Please copy out the entries below exactly, beginning with the line that contains "waiting for gin_e." and ending with the line that contains "Measured: 3505.56 us, 1.0016", and include nothing outside that span.

*** Exercise materials ***

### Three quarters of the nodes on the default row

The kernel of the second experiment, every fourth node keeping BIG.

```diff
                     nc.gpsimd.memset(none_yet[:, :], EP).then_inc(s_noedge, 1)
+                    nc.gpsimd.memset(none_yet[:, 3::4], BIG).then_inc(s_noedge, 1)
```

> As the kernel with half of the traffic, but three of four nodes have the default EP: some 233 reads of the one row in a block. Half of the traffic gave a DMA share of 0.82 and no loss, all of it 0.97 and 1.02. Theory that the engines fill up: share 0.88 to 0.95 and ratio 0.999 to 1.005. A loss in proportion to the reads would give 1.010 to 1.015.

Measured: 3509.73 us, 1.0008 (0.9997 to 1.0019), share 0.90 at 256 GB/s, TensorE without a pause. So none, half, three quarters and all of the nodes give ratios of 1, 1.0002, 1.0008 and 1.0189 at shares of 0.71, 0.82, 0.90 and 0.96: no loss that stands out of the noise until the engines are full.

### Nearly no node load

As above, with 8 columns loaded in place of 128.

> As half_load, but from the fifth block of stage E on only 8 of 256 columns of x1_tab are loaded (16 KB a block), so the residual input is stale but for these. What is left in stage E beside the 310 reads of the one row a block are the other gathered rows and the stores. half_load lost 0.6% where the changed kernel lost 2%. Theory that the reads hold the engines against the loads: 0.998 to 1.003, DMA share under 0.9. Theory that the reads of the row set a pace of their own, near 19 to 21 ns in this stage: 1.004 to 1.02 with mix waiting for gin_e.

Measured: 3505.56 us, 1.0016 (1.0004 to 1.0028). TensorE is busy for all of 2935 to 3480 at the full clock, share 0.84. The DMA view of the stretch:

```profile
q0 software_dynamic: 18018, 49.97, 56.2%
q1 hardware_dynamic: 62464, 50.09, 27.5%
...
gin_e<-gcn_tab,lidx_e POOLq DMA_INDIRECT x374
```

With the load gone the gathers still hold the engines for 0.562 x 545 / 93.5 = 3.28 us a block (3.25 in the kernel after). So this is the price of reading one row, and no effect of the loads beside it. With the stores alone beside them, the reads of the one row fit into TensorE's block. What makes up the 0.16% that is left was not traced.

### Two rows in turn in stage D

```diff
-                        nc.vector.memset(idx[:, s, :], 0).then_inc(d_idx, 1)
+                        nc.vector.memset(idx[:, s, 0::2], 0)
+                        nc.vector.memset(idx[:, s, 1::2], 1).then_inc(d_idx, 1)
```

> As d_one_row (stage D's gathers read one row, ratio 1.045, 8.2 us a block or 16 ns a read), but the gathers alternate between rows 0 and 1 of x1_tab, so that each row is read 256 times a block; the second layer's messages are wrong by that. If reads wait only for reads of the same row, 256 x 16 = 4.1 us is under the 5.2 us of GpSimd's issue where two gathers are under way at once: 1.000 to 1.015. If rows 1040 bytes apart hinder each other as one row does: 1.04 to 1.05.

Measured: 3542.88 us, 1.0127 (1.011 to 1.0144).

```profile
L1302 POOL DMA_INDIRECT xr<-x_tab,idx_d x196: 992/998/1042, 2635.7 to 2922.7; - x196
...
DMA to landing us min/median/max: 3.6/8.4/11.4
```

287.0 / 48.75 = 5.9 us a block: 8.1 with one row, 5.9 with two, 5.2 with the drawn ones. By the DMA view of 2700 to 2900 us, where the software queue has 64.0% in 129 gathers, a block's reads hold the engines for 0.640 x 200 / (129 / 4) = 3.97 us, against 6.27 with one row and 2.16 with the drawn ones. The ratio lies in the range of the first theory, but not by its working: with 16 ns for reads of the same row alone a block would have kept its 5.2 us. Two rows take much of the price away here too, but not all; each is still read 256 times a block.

*** End of Exercise materials ***

**Finished exercise:**
> As half_load, but from the fifth block of stage E on only 8 of 256 columns of x1_tab are loaded (16 KB a block), so the residual input is stale but for these. What is left in stage E beside the 310 reads of the one row a block are the other gathered rows and the stores. half_load lost 0.6% where the changed kernel lost 2%. Theory that the reads hold the engines against the loads: 0.998 to 1.003, DMA share under 0.9. Theory that the reads of the row set a pace of their own, near 19 to 21 ns in this stage: 1.004 to 1.02 with mix waiting for gin_e.

Measured: 3505.56 us, 1.0016 (1.0004 to 1.0028). TensorE is busy for all of 2935 to 3480 at the full clock, share 0.84. The DMA view of the stretch:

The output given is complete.